◆ EXERCISE AIM ◆
Give back an exact copy of the lines in the records below, from the line that has "q = pieces.popleft()" through the line that has "if q == 1 and", and nothing besides.

◆ Records drawn from a dataset ◆
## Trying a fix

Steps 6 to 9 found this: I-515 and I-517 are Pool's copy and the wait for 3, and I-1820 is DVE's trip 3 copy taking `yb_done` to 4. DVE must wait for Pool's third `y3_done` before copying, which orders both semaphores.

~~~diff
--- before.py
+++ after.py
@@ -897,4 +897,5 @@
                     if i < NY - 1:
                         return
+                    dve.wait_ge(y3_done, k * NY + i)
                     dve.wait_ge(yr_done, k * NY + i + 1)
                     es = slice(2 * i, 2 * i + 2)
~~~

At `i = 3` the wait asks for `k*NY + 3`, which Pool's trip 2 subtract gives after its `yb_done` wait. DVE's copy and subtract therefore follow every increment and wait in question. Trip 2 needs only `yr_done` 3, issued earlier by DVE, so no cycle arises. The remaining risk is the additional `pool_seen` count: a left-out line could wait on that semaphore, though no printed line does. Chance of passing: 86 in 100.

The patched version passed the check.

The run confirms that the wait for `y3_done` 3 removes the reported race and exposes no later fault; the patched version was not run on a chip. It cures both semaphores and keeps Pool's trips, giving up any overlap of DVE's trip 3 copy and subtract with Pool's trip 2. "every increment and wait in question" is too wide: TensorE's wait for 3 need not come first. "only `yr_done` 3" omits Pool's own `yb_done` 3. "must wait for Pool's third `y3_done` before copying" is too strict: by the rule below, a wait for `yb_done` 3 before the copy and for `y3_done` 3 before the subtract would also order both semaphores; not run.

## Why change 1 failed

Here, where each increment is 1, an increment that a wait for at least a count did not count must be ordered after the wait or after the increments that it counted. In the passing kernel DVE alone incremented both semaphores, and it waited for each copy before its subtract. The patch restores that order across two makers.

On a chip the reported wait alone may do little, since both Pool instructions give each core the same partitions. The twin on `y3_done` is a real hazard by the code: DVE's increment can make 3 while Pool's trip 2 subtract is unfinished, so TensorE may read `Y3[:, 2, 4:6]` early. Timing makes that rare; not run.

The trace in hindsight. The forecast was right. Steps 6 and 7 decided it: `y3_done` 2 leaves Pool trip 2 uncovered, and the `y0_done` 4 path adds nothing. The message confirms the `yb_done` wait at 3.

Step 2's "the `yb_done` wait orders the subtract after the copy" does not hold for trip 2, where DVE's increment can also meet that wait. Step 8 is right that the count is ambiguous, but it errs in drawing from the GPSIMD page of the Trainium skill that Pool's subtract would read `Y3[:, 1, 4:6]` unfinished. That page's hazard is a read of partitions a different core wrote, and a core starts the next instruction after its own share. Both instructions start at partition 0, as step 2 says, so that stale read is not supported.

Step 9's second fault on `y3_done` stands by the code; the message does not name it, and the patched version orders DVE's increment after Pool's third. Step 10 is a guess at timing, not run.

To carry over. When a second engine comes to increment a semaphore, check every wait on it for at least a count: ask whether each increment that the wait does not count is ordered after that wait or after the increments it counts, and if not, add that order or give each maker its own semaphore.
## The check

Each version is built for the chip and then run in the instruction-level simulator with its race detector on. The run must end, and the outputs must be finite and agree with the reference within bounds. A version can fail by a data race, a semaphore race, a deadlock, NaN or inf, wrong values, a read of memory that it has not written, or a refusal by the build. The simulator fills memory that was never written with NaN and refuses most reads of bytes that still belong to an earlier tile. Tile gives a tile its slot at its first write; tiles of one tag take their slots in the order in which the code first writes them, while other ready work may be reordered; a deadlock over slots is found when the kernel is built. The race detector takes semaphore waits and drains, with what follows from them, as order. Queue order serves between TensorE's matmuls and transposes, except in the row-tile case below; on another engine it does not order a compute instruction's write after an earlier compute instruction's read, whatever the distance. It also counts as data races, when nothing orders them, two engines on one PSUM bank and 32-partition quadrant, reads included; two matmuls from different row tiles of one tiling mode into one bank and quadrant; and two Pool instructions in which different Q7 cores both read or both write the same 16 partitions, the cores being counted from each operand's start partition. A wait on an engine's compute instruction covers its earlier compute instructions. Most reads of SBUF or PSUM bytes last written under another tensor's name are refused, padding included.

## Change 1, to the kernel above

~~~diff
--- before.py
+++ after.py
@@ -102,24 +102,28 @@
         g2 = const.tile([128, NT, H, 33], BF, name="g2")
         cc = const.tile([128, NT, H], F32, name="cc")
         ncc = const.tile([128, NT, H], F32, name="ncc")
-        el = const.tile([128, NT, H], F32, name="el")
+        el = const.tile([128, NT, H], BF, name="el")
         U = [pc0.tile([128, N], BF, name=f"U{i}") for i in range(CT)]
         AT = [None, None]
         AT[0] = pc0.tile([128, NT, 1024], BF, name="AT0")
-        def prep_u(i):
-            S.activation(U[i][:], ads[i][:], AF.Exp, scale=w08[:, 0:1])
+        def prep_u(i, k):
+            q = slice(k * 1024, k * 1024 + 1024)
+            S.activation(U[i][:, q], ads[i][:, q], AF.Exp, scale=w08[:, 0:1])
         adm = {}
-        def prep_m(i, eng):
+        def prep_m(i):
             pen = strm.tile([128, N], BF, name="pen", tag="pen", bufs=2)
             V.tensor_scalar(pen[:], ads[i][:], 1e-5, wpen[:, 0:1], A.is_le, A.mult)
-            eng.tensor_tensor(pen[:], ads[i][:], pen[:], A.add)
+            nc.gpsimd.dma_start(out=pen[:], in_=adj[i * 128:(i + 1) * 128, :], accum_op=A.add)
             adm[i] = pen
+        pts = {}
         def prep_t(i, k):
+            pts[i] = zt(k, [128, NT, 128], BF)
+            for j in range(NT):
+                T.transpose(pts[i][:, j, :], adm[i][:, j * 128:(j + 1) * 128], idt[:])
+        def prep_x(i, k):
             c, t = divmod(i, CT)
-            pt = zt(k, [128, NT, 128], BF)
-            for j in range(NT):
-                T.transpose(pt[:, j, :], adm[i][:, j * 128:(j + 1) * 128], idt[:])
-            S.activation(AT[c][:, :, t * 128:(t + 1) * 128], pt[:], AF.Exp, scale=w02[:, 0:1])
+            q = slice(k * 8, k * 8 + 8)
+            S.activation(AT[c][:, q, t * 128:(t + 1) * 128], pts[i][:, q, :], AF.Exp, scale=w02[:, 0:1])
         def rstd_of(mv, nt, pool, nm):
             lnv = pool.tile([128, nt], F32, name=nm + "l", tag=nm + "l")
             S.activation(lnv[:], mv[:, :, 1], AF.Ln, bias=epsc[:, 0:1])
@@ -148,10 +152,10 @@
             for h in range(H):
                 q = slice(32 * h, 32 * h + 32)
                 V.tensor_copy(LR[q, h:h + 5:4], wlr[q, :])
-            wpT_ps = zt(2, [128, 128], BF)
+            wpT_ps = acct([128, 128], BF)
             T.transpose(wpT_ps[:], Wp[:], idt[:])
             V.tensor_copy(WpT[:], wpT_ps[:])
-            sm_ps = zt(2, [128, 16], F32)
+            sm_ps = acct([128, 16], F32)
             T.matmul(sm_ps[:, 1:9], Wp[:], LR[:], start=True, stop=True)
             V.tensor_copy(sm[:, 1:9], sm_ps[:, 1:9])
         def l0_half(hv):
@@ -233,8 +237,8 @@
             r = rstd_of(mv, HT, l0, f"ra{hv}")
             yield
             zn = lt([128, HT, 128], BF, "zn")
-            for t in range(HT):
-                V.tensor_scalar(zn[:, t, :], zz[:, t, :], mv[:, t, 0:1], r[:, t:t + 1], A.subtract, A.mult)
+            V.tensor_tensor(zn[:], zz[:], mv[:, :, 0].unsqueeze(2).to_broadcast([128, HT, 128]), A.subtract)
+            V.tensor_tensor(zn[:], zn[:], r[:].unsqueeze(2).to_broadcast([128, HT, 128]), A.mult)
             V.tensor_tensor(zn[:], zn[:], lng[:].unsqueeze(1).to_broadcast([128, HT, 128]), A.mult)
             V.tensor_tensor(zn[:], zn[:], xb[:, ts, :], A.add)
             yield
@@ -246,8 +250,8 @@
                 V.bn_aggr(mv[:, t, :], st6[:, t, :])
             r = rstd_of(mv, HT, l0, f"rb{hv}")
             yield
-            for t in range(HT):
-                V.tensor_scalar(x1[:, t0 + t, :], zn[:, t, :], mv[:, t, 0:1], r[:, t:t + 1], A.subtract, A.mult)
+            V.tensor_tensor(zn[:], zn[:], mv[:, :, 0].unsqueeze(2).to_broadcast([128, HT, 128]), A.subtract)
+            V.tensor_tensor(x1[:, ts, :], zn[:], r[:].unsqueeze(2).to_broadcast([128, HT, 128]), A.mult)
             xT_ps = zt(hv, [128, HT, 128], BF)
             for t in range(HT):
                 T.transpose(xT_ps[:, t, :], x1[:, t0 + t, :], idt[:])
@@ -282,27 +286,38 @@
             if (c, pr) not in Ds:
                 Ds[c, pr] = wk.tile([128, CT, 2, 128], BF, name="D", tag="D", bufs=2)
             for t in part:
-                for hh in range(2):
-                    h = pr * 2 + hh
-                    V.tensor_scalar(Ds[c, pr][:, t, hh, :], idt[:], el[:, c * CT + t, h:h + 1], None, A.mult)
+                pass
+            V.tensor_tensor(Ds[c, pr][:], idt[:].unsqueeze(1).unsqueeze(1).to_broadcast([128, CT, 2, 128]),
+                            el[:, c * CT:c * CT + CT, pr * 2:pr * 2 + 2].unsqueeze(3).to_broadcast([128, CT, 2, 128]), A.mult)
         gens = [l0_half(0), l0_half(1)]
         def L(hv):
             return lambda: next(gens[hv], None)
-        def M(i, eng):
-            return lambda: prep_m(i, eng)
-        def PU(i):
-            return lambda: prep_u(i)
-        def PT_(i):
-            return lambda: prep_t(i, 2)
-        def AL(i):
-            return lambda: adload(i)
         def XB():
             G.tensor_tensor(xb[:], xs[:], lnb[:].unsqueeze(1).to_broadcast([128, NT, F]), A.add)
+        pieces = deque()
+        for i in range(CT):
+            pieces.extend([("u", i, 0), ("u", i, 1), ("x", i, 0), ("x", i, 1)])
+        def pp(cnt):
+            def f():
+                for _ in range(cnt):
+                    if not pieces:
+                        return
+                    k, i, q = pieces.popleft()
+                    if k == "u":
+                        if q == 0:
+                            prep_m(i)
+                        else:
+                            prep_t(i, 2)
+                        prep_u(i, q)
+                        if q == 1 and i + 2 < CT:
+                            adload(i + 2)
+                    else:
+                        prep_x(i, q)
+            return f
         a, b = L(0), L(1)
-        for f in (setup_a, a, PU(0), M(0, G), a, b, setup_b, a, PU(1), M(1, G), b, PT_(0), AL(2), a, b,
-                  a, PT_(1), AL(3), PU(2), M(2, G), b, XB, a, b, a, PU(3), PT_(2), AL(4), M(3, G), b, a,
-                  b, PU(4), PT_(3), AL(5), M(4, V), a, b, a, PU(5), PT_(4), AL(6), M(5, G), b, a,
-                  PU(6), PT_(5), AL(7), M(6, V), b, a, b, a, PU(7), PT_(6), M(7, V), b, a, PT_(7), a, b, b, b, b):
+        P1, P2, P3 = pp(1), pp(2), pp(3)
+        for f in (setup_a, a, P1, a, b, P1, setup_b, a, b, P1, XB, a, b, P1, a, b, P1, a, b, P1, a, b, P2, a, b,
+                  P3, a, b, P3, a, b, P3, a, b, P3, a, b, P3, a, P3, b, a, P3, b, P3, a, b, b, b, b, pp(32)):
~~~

◆ EXPECTED ANSWER ◆
+                    k, i, q = pieces.popleft()
+                    if k == "u":
+                        if q == 0:
+                            prep_m(i)
+                        else:
+                            prep_t(i, 2)
+                        prep_u(i, q)
+                        if q == 1 and i + 2 < CT:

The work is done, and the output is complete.